Hostess Munchies
- Product type: Potato chips
- Owner: PepsiCo
- Produced by: Frito–Lay
- Country: Canada
- Introduced: 1935 2024; 2 years ago (revival)
- Discontinued: 1996; 30 years ago (rebranded to Lay's)
- Related brands: Lay's
- Markets: Canada
- Previous owners: Hostess Food Products (1935–59) General Foods (1959–92)
- Website: munchies.ca

= Hostess Potato Chips =

Brand of potato chips

Hostess, also known as Munchies from 2024, is a potato chip brand that was the leading brand in Canada for many years after its creation in 1935. During its heyday, they fended off any attempt to displace them from their commanding position, and maintained their #1 position into the 1980s, even in the face of increased competition from US-based companies entering the Canadian market before eventually leading to a merger with US based Lay's in 1988.
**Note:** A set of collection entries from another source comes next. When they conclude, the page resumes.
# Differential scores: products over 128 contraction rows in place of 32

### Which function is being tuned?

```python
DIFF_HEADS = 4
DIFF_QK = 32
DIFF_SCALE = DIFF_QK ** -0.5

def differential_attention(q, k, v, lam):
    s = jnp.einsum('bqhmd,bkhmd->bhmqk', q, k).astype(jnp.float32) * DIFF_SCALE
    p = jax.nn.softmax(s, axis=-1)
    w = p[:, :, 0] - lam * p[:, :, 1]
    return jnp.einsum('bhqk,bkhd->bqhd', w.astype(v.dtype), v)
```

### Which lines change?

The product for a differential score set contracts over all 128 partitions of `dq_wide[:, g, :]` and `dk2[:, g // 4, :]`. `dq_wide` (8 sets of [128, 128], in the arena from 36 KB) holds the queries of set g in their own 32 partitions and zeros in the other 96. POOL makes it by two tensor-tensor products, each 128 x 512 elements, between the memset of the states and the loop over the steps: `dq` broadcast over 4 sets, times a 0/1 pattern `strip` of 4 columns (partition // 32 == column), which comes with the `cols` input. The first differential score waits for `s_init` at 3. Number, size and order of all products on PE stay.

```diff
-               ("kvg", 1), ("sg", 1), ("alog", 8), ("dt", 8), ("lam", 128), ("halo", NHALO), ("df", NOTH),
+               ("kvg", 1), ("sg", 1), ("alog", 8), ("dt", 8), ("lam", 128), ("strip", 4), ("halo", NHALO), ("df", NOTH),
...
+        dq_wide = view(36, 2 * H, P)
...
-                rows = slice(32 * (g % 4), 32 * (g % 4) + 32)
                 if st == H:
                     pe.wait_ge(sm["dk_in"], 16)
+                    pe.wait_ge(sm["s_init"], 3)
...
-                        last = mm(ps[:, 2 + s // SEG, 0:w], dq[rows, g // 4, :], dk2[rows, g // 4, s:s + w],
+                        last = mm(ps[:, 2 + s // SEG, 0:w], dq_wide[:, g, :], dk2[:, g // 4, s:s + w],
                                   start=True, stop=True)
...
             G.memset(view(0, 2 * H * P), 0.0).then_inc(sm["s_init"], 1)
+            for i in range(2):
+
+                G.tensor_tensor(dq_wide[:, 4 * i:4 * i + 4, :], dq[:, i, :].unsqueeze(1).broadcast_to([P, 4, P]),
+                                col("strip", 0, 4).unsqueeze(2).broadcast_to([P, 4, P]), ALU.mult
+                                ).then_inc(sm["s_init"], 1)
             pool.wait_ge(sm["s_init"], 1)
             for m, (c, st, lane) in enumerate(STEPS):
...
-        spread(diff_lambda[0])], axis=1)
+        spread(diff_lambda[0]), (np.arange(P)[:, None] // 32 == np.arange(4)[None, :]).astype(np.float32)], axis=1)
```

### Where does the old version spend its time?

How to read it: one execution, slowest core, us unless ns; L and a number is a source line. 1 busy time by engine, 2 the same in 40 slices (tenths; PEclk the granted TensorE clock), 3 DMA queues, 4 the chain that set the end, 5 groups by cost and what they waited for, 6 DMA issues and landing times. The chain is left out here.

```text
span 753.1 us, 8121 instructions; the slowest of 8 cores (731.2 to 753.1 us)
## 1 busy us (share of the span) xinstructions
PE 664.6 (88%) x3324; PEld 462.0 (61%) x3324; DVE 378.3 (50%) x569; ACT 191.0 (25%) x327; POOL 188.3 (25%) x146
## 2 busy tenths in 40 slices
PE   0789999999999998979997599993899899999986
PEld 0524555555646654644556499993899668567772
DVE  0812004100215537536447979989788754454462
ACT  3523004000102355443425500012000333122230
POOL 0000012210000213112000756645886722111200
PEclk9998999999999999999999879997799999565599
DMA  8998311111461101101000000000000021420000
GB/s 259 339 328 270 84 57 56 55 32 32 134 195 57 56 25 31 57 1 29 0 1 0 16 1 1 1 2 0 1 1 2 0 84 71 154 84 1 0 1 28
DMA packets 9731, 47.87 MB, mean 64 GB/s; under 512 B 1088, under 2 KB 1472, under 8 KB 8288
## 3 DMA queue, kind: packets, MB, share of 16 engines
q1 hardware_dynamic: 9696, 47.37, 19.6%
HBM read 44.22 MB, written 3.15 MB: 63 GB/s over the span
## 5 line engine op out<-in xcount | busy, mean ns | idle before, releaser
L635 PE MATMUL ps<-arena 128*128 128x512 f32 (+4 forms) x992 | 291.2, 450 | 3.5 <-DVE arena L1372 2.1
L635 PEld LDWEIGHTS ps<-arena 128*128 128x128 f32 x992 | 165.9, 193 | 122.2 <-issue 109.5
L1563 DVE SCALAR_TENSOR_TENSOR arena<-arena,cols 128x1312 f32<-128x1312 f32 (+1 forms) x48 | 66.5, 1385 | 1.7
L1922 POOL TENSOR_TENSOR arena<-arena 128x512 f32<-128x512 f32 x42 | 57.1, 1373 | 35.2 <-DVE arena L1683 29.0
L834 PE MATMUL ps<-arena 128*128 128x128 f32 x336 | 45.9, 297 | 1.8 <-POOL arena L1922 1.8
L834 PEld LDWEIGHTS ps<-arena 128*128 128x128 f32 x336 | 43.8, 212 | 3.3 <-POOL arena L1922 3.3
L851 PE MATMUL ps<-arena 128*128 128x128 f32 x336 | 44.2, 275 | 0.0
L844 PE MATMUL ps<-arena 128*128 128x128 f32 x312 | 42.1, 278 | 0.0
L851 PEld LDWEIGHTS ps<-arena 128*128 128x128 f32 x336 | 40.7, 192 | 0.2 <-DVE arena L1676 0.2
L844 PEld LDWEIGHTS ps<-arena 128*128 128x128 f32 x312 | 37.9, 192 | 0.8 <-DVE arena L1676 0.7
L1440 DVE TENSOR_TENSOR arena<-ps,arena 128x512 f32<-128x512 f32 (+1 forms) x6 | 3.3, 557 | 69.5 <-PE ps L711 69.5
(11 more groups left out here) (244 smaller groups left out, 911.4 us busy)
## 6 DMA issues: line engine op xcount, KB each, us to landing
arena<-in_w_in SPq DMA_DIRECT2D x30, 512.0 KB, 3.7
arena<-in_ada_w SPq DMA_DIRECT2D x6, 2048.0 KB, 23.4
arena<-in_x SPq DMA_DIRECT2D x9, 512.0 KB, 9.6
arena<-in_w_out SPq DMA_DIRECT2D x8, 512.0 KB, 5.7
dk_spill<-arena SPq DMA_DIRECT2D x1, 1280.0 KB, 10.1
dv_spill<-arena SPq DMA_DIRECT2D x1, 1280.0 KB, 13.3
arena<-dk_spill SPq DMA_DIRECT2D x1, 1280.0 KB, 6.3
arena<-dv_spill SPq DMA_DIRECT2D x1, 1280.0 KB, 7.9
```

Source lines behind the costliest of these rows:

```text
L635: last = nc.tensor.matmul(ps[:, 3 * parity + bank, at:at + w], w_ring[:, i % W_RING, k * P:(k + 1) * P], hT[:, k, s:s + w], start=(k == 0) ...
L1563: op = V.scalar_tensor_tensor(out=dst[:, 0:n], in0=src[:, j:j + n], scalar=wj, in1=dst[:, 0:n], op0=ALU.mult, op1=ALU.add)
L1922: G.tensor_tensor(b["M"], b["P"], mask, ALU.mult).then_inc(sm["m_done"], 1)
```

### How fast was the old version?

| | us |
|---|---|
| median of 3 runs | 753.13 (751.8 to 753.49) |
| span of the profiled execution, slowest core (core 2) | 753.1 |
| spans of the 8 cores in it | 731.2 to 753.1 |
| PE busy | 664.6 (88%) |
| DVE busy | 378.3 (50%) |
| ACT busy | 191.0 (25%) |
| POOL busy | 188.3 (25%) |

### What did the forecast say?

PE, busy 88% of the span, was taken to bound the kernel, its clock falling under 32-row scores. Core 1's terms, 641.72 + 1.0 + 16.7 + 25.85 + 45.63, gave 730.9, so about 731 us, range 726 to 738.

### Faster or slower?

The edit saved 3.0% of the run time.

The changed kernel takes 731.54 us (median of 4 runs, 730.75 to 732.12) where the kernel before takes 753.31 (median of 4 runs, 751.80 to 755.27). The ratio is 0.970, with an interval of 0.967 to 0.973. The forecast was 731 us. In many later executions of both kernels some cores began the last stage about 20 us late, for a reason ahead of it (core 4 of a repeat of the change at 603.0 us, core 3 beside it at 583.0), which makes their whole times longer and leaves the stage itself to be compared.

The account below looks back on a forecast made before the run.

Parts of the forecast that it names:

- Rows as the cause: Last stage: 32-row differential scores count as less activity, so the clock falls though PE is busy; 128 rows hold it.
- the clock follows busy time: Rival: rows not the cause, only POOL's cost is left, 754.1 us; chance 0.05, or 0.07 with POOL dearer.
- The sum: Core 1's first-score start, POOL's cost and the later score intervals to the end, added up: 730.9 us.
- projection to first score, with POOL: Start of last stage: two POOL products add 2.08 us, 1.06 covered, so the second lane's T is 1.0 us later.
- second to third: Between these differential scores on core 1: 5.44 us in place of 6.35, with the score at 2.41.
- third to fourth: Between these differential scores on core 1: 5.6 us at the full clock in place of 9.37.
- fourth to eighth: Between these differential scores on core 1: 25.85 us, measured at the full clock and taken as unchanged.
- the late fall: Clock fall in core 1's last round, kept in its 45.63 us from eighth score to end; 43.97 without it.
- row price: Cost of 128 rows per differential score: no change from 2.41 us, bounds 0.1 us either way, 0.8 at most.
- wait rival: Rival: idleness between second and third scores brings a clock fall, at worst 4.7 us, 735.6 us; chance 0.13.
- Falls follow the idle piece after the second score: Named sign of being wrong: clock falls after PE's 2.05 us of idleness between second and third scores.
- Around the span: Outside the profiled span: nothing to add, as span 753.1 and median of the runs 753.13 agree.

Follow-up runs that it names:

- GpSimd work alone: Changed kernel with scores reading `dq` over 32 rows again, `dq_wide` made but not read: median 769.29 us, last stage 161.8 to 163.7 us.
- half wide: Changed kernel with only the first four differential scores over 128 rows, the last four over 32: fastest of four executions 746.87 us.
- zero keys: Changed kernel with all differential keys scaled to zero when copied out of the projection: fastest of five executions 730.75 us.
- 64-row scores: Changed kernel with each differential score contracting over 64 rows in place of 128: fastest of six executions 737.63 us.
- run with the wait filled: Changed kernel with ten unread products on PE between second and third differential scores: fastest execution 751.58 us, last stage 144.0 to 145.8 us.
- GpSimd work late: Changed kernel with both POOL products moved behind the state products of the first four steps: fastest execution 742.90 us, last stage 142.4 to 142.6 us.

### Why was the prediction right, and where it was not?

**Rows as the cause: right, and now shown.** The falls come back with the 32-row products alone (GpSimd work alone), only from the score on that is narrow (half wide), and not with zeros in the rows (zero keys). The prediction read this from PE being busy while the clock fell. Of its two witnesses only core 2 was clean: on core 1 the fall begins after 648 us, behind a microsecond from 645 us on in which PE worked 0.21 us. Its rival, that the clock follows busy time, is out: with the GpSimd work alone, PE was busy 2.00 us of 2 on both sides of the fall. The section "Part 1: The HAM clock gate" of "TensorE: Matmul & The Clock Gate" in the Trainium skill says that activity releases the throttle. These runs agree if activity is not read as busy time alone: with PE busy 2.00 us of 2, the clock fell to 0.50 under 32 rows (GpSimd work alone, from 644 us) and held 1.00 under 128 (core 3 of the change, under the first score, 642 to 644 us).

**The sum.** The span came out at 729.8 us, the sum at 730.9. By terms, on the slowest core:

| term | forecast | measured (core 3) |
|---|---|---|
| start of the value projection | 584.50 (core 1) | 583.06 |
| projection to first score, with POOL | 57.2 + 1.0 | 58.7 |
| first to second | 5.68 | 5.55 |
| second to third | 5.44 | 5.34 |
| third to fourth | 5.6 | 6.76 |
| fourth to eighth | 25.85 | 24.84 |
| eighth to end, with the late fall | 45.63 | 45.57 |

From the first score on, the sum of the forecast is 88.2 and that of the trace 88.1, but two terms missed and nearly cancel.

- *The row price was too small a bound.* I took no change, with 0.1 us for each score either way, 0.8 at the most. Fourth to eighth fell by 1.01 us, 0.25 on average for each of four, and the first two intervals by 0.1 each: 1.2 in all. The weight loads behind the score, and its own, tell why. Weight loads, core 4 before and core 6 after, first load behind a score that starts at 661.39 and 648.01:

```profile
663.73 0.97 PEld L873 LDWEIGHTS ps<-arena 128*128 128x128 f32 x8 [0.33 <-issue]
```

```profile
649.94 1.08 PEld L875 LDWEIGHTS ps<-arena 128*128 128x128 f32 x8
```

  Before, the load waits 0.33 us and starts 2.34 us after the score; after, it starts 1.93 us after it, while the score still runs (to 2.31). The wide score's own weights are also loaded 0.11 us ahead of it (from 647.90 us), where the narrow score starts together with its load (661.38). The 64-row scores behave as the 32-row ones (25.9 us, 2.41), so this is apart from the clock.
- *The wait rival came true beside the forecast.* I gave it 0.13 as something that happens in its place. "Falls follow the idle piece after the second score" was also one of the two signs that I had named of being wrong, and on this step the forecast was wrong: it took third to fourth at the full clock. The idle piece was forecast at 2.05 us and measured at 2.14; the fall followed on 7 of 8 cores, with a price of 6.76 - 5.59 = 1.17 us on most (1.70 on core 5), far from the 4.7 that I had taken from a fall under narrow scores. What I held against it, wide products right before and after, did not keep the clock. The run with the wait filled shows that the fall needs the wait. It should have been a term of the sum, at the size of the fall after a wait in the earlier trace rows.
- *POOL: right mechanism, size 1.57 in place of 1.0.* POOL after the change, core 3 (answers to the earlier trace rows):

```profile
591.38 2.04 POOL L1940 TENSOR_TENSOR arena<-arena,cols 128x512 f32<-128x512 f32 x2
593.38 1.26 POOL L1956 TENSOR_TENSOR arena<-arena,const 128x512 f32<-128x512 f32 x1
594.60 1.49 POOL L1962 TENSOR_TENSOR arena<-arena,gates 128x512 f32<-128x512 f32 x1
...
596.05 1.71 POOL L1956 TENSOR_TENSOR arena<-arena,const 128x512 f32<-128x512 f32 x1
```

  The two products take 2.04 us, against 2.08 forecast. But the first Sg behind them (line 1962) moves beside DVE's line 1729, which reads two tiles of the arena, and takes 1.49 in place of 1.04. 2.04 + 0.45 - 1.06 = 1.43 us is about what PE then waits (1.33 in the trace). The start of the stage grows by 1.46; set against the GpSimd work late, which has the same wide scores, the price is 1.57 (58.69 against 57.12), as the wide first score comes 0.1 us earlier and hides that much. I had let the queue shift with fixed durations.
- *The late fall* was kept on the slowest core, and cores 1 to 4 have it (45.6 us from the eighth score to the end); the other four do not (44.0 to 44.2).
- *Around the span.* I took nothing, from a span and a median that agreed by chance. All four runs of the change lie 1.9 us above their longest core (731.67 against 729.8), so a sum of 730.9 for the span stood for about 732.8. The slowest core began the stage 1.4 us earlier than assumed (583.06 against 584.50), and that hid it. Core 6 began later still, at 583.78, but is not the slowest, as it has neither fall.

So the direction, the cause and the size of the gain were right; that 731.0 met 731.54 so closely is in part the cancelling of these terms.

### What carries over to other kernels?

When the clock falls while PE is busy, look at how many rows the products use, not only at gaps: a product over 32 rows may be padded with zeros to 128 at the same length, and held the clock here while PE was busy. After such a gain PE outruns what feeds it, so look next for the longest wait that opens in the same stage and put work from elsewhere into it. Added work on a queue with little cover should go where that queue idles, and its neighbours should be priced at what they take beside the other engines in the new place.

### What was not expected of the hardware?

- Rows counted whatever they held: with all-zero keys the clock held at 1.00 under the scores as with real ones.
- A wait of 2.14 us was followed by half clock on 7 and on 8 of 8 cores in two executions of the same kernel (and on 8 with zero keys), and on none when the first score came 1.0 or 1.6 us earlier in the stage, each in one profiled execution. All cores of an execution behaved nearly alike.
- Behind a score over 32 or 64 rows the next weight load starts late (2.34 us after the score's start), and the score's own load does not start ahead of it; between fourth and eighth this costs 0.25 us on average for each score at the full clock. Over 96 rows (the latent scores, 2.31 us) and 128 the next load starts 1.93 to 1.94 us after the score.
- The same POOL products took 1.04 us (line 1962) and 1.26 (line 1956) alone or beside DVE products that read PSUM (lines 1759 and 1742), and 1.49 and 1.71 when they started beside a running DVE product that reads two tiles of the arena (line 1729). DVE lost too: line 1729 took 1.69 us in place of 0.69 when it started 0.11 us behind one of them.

By the early 1990s, Hostess suffered serious brand erosion and competition with the introduction of various "upscale" brands such as Kettle Chips and Miss Vickie's. The brand was replaced by the multi-national Lay's banner in 1996 as part of its major re-branding exercise. As of , the Hostess brand is used only on a few products. The brand was revived in 2024 as Munchies.

==History==
===Beginnings===
Hostess was formed in 1935 when Edward Snyder began cooking chips on his mother's kitchen stove in Breslau, Ontario, outside Kitchener, Ontario. Potato chips remained a fairly small part of the snack food market until the 1950s, when snack foods in general became more widely available. In 1955, Snyder sold his company to E.W. Vanstone, who expanded the company greatly before selling his interest to General Foods in 1959.

Starting in 1981, the chips had new mascots known as the Munchies, that were used for advertisements and appeared on the chip packaging. The Munchies were designed and created by Richard Siu, a Canadian artist. The Munchies were three friendly, goblin-like creatures coloured red, orange, and yellow.

===New chapter===

The back of the bags of the 2007 line of Hostess Potato Chips.

The introduction of corn chips to the market led to a partnership between Hostess and Frito-Lay (owned by PepsiCo) in 1987, bringing Doritos to Canada for the first time (Doritos were in Canada in the late 1970s). This move was followed by the introduction of other Frito Lay brands, including Ruffles, Tostitos and Cheetos (Lay's, Frito Lay's major US chip brand, was already being licensed for Canadian manufacture by another company). Hostess remained the major chip brand in Canada even after the arrangement. The partnership led to a merger in 1988, with the joint company known as Hostess Frito Lay. In 1992, PepsiCo acquired full ownership of Hostess by buying out Kraft General Foods' remaining interest.

===Decline and return===
With the brand popularity falling, it was decided to re-brand the product as Lay's in 1996. This change presented no small amount of difficulty, as the product was already on sale in Canada via a third party. An aggressive advertising campaign by BBDO Canada featuring famous hockey players such as Mark Messier and Eric Lindros launched the "new" brand in 1997, and within eighteen months Lay's was selling twice the volume of products that it had been under the Hostess moniker. Hostess largely disappeared, and the company dropped "Hostess" from its name, becoming Frito Lay Canada.

The only remaining major Hostess retail product was Hickory Sticks, a flavoured potato stick brand which maintains broad distribution on par with other Lay's Canada brands.

In 2021, Frito-Lay reintroduced the salt and vinegar variety of Hickory Sticks in an unusually shaped bag for chips, being wider than it is tall.

In September 2024, Frito-Lay reintroduced the Munchies characters with a new snack brand named Munchies. Unlike Hostess, Munchies also includes tortilla chips and flavoured popcorn in its lineup.

==Marketing==
During its existence, the slogan for Hostess chips was "'Cause when you've got the munchies, nothing else will do. Hostess Potato Chips!"